Ringraziamo chi ha voluto commentare il nostro articolo. Alcuni argomenti sono largamente condivisibili, come i dubbi che sorgono sulla necessità di iniziare la riforma del sistema scolastico proprio dalla scuola primaria, che in realtà presenta buone performance. E’ anche utile sottolineare la difesa dei moduli, oltre che del tempo pieno.

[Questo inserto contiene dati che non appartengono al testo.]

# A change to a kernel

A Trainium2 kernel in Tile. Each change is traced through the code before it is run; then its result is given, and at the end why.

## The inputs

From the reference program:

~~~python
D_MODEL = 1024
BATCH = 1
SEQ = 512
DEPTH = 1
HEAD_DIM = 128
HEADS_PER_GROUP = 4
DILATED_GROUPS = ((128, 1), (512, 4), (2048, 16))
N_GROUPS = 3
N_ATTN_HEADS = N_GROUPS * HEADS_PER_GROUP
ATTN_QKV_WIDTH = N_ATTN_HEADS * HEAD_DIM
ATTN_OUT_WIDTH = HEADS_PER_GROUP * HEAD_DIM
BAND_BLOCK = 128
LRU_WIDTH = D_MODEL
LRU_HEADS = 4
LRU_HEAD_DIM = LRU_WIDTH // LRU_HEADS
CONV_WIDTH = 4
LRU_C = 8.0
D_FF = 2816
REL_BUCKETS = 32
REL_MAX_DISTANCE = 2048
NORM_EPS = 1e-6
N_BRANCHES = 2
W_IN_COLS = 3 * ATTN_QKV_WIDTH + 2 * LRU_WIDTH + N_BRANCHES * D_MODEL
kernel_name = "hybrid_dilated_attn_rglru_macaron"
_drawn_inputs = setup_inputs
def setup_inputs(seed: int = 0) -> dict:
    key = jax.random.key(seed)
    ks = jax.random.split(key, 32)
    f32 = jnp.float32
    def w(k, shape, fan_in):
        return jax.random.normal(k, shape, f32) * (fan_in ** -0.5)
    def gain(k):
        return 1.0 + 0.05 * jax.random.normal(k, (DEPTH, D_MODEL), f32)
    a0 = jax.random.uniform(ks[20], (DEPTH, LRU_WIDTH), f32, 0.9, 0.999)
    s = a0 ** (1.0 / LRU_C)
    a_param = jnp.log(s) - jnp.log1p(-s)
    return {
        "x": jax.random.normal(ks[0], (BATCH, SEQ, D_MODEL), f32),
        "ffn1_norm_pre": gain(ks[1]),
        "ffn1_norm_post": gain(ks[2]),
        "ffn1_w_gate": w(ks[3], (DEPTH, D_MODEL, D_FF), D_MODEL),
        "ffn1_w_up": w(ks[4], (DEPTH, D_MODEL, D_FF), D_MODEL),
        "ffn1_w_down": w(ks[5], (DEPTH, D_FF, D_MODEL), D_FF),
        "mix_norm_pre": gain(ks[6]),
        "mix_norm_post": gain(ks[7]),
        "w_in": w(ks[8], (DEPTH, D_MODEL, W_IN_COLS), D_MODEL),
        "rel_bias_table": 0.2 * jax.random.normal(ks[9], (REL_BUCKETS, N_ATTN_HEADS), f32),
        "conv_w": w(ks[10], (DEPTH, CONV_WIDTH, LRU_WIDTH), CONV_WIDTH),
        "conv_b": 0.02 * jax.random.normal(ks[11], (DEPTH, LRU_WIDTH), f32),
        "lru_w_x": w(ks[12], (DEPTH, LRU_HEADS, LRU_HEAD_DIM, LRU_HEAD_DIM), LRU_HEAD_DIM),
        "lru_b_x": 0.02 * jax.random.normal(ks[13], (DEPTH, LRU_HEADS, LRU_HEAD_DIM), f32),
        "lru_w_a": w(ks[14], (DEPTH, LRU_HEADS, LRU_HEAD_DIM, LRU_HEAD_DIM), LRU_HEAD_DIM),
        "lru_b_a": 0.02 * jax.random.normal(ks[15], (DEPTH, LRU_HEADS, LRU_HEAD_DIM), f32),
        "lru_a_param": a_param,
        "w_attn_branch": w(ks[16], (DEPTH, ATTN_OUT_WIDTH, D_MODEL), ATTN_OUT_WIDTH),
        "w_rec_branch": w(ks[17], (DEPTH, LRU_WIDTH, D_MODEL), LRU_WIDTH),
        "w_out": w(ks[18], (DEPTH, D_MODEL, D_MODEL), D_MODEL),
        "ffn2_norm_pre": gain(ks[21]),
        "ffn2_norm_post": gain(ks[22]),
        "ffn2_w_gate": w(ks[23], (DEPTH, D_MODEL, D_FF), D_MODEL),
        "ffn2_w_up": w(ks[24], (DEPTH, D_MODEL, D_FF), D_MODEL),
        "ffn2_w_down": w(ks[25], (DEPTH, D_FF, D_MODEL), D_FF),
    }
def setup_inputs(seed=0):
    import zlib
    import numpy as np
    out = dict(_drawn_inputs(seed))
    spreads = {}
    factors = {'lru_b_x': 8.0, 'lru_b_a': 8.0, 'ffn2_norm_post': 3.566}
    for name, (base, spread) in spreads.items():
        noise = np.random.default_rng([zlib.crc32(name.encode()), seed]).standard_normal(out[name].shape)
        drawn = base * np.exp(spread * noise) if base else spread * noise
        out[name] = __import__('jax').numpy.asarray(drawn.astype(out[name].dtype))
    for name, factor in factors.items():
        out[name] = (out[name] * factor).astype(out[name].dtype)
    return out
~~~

Sintetizziamo e tentiamo di rispondere agli scetticismi principali avanzati verso le nostre argomentazioni:

  1. il tempo pieno non fa bene al bambino, perché troppe ore a scuola sono pesanti e negative per il suo apprendimento. Si tratta di un argomento condivisibile, ma privo di fondamento scientifico. Come abbiamo sottolineato, l’organizzazione e la qualità del tempo pieno sono fondamentali.
  2. Se il lavoro è scarso, è meglio darlo ai padri prima che alle madri. Si tratta in questo caso di un giudizio culturale. Dal punto di vista scientifico è privo di fondamento, in quanto basato sull’idea (non necessariamente vera) che il numero di posti di lavoro sia fisso e uomini e donne perfettamente sostituibili.  

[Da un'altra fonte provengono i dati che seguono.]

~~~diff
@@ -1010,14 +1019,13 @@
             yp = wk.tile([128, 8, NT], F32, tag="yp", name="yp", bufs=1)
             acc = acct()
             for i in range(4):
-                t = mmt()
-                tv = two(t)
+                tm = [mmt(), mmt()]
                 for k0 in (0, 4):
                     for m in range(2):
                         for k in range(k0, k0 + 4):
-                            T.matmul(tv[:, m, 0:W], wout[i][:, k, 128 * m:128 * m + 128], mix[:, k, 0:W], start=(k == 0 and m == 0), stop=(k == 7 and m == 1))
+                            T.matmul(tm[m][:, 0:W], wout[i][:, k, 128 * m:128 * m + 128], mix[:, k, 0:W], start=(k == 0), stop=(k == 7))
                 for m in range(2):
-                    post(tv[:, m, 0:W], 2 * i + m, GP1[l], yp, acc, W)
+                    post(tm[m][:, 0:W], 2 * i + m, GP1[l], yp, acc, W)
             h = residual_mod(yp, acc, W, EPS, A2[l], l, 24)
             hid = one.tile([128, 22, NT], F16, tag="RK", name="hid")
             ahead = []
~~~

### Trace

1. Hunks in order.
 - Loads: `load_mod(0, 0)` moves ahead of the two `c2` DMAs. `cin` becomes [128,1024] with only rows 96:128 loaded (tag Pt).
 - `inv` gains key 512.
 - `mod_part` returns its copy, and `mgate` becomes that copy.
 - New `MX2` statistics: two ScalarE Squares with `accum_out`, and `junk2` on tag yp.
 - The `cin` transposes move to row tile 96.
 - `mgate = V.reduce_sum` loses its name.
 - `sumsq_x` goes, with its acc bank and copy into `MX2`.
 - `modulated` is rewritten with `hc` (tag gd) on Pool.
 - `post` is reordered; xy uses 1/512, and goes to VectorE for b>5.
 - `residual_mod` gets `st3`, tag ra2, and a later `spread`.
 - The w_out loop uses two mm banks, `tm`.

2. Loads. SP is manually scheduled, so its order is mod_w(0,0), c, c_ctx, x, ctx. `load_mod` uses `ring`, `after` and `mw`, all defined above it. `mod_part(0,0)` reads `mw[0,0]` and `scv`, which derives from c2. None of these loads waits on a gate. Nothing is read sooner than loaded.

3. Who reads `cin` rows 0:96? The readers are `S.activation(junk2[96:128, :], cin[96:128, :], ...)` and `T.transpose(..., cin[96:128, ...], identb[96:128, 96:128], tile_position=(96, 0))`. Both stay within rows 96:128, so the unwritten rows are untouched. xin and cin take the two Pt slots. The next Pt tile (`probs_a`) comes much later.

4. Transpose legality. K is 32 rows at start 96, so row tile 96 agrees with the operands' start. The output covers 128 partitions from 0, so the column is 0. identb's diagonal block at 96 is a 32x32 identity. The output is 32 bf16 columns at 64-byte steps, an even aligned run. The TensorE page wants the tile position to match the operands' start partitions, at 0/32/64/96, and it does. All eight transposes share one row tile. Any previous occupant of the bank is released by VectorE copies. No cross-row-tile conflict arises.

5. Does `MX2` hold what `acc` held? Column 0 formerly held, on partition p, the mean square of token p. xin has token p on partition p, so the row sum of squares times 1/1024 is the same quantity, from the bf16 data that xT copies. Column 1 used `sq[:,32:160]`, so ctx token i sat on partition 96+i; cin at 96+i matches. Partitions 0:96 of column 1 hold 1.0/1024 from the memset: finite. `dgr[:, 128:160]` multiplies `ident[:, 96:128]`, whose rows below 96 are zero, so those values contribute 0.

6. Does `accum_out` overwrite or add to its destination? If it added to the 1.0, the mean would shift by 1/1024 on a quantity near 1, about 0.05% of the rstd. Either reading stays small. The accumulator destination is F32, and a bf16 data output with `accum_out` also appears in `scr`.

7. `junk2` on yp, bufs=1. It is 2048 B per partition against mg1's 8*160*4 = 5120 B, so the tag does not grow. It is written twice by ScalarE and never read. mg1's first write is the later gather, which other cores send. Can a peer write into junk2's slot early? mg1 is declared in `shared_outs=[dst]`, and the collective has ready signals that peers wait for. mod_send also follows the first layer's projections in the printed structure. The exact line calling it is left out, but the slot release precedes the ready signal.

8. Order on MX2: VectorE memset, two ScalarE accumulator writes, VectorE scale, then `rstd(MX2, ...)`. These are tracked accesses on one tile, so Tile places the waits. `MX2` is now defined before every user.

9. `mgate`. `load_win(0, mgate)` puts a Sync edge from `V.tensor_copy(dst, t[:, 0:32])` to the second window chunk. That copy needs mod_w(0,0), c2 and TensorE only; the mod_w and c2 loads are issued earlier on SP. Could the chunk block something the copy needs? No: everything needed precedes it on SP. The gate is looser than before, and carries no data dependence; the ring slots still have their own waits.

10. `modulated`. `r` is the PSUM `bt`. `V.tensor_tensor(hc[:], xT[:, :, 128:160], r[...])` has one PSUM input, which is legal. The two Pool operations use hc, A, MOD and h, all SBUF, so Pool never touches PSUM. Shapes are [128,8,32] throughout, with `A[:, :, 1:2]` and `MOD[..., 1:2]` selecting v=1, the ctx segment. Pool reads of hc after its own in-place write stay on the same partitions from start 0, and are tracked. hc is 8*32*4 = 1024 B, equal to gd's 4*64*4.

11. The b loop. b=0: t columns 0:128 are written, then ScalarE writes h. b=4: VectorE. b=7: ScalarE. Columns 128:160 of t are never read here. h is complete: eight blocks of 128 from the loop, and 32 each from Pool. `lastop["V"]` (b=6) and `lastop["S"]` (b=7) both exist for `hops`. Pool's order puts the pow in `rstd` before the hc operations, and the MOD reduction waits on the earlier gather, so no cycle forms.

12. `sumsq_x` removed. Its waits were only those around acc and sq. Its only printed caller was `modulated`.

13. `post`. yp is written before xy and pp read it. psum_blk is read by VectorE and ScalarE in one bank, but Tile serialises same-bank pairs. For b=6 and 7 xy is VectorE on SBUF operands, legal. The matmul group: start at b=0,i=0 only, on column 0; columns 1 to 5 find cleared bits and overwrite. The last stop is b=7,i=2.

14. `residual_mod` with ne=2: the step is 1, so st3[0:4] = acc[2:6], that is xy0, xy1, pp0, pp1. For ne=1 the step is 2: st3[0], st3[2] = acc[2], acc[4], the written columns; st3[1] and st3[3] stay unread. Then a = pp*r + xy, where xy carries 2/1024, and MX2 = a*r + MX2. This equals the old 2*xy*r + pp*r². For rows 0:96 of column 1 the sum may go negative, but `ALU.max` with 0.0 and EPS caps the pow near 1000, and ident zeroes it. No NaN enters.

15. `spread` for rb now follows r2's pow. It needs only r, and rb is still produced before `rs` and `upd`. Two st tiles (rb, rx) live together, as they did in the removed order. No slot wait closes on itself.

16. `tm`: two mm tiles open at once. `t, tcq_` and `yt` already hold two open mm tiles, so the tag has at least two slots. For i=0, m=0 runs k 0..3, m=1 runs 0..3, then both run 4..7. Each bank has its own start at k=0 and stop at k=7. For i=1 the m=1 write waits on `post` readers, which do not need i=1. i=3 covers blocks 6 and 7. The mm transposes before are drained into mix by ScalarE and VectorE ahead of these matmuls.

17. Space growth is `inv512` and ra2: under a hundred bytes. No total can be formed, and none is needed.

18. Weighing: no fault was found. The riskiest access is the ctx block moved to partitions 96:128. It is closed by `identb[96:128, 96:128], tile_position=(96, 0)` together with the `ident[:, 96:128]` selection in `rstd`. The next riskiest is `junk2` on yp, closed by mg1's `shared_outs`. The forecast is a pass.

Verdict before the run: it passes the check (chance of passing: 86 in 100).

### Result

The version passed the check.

  3. E’ meglio scegliere serenamente chi dei due deve restare a casa invece di chiedere più servizi. Anche in questo caso si tratta di un giudizio culturale che non condividiamo: il superamento della divisione dei ruoli e la promozione della doppia carriera sono essenziali nella società attuale, per proteggere dai rischi, sempre più diffusi, di lavoro e anche di scioglimento delle famiglie.

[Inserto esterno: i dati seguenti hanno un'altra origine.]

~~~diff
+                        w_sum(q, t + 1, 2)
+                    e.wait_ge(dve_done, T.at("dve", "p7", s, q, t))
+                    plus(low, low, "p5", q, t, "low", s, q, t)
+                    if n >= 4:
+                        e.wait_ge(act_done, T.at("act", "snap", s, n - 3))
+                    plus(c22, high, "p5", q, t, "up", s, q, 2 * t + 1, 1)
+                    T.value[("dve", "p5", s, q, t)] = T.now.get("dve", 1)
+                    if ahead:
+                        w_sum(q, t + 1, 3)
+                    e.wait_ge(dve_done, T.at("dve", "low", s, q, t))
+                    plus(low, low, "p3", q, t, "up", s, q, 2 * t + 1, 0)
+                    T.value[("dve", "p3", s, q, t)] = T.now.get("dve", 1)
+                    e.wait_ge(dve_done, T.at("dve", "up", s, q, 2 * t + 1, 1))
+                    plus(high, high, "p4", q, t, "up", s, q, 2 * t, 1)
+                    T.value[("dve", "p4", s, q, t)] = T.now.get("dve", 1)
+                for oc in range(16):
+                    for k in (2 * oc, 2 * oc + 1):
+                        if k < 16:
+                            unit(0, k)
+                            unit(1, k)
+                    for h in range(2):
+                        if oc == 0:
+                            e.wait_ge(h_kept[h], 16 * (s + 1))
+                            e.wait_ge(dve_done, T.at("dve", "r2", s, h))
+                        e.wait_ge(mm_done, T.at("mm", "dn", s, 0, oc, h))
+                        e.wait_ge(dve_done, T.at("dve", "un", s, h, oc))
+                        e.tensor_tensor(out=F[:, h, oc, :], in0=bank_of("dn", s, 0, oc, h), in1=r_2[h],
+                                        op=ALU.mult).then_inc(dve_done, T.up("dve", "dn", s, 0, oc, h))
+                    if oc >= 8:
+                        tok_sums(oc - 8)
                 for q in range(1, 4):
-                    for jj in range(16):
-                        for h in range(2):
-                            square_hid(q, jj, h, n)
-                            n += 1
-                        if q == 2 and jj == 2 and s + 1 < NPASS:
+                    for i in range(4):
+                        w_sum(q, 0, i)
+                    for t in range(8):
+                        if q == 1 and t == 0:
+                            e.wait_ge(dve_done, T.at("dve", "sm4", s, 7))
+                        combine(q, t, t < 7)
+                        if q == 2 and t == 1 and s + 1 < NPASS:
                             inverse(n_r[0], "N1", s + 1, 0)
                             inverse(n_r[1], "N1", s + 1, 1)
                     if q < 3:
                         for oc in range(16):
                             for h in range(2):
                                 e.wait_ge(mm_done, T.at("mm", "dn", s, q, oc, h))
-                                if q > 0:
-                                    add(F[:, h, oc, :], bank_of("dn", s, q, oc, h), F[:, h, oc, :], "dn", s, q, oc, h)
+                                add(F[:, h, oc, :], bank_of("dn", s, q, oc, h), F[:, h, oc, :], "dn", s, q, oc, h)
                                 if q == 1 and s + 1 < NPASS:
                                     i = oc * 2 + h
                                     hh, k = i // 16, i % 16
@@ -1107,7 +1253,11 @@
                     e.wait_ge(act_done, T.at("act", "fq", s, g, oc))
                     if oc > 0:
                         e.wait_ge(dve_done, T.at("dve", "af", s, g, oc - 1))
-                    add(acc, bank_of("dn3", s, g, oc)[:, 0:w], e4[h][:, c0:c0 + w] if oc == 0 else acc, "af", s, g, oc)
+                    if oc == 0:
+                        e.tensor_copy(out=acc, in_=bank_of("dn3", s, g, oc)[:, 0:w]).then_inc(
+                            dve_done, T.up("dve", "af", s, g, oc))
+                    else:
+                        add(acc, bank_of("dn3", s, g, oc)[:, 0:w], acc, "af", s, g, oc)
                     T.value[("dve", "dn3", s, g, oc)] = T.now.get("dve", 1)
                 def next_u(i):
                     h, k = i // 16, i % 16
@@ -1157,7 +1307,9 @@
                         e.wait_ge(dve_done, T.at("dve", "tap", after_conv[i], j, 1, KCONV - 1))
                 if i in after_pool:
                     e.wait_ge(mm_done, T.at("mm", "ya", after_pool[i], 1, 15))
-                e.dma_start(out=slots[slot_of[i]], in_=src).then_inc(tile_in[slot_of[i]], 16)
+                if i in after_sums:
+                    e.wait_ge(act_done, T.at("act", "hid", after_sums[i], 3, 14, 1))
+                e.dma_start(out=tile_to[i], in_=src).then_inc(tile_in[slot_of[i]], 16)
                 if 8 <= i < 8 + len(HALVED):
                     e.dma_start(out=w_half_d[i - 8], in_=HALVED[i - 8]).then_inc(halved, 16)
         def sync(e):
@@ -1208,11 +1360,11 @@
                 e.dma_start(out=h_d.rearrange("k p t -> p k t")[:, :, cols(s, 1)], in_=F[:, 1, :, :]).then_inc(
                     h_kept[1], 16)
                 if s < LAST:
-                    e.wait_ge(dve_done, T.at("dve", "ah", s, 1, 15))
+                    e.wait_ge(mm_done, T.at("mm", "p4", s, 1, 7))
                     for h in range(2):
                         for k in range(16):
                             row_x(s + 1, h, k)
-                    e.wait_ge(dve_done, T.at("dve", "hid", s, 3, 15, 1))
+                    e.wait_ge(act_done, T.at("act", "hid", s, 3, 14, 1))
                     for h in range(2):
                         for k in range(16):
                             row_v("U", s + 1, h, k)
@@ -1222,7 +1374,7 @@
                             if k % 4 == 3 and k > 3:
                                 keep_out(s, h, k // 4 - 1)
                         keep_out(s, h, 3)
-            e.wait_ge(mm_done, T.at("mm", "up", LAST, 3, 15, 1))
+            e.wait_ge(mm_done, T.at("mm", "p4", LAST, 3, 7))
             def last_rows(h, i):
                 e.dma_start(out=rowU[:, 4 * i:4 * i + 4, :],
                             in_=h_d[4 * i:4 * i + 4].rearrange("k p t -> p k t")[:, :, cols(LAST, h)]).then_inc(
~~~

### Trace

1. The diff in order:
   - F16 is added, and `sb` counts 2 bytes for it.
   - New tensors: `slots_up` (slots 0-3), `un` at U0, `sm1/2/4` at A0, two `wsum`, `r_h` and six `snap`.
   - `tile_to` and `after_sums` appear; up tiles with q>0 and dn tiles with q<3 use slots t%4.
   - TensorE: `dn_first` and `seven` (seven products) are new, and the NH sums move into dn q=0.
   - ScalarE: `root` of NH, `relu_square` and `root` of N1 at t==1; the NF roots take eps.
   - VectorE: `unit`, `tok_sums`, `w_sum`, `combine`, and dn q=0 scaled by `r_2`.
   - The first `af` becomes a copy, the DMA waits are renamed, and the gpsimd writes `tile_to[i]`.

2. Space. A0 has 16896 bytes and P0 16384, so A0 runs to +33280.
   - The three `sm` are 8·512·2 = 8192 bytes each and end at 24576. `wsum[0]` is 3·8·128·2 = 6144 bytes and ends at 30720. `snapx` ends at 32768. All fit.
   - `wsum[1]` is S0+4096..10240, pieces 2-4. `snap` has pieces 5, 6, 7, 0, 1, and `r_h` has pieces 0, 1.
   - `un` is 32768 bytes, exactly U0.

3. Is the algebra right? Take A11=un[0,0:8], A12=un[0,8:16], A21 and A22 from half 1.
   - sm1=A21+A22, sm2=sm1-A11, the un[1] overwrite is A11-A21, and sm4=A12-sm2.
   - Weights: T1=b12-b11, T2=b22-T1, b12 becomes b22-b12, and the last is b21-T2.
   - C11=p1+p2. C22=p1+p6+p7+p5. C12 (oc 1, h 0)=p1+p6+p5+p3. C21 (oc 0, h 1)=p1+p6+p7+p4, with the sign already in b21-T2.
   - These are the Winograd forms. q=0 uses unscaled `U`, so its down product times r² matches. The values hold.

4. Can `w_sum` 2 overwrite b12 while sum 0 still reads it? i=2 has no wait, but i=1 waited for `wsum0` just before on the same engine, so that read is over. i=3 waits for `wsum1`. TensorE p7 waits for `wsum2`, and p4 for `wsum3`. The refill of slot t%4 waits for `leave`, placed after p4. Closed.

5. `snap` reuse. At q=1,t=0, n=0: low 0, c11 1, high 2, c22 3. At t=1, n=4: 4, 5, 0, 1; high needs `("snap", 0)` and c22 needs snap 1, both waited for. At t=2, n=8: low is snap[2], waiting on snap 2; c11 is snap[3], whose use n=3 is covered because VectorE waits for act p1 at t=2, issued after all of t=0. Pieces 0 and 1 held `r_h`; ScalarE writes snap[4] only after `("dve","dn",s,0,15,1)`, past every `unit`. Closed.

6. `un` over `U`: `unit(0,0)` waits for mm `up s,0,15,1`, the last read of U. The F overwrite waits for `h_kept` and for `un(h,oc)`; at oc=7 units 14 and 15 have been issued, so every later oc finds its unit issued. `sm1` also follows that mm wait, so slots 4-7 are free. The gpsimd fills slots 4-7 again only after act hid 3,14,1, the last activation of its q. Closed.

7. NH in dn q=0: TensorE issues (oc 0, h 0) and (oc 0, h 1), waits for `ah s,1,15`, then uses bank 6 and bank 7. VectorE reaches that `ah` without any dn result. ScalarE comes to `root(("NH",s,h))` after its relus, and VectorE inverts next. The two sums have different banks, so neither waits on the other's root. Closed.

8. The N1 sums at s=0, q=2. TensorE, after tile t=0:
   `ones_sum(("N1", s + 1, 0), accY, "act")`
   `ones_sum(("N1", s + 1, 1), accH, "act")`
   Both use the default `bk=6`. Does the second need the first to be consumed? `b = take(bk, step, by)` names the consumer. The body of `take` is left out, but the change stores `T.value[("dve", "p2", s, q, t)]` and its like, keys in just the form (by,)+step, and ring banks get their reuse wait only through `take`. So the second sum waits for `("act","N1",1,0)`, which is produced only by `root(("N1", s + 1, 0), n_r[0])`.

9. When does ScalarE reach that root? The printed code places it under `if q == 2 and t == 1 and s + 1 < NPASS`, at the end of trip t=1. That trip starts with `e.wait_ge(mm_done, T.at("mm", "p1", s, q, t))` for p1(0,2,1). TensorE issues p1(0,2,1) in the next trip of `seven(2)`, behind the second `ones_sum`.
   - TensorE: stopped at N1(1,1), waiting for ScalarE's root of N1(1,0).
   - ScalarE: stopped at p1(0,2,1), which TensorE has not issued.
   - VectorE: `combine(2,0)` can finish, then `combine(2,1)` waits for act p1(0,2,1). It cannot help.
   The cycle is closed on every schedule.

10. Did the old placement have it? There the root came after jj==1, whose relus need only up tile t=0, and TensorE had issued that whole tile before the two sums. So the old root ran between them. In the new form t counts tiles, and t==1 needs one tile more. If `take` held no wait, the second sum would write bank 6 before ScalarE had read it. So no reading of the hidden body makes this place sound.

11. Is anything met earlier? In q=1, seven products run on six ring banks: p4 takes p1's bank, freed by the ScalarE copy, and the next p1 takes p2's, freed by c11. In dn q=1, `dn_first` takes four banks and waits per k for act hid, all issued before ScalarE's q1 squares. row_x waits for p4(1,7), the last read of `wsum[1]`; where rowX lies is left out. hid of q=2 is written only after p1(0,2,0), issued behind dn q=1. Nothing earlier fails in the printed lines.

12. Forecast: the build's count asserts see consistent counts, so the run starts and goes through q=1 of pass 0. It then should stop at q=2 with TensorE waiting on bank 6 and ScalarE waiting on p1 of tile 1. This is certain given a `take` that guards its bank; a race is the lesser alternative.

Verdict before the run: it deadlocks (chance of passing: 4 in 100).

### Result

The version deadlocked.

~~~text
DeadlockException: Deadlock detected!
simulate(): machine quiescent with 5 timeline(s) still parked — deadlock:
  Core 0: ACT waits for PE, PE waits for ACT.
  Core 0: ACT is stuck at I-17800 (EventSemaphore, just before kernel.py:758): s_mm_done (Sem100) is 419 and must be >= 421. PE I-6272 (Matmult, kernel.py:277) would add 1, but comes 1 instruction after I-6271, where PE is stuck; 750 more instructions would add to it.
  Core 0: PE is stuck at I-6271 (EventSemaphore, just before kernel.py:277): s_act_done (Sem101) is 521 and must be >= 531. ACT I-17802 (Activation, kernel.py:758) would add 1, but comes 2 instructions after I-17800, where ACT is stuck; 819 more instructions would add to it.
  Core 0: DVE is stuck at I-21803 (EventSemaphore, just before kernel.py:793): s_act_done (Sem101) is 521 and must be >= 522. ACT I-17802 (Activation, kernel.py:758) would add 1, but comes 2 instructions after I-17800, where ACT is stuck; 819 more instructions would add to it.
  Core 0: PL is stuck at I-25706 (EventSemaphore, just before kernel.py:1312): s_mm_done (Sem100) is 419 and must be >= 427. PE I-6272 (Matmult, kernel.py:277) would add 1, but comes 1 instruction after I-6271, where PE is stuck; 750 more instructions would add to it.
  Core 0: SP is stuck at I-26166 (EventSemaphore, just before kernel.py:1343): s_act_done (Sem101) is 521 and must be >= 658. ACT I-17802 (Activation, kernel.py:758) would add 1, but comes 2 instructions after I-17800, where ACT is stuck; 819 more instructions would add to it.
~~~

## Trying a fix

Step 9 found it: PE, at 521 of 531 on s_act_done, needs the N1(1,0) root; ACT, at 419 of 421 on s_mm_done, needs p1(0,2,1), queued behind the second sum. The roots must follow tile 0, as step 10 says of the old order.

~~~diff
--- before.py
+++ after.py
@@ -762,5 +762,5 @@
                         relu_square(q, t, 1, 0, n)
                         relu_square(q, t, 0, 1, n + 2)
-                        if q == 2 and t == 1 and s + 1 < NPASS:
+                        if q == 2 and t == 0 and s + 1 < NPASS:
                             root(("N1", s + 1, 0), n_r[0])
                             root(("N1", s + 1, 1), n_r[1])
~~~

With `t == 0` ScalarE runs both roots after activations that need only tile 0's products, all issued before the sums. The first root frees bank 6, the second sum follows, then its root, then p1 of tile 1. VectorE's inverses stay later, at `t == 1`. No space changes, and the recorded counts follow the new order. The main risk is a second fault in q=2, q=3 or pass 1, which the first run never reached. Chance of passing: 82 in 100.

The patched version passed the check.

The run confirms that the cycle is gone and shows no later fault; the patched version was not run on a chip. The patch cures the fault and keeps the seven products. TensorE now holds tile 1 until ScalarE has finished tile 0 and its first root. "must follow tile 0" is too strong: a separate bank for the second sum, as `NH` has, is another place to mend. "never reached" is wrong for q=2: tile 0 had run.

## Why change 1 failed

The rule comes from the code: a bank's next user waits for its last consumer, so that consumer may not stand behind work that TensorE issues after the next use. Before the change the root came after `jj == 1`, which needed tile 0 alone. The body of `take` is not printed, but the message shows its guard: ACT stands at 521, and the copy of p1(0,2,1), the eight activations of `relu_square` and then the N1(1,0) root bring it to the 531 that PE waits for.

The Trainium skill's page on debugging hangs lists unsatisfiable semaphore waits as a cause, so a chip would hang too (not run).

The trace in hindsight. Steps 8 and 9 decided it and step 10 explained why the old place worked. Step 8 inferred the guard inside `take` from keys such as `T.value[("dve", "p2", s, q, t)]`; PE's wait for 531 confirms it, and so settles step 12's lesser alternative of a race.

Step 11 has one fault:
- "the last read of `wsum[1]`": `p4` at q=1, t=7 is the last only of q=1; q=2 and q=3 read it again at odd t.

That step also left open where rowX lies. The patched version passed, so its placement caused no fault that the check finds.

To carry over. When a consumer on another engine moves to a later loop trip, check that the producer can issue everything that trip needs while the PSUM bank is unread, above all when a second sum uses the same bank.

  4. Il part-time e il telelavoro potrebbero essere la vera soluzione invece che il tempo pieno. Su questo punto c’è molta confusione e il dibattito suscitato dal nostro articolo si è argomentato in maniera confusa e anche poco corretta. Occorre sottolineare alcuni aspetti: (i) in Italia il part-time è poco diffuso e il telelavoro ancora meno; (ii) spesso il part-time è una scelta irreversibile; (iii) il part-time si associa a forme di discriminazione verticale, che relegano le donne in mansioni meno prestigiose e meno remunerative. Se l’obiettivo è promuovere la doppia carriera all’interno della famiglia, e non solo l’occupazione di entrambi i partner, puntare tutto sul part-time può essere fuorviante.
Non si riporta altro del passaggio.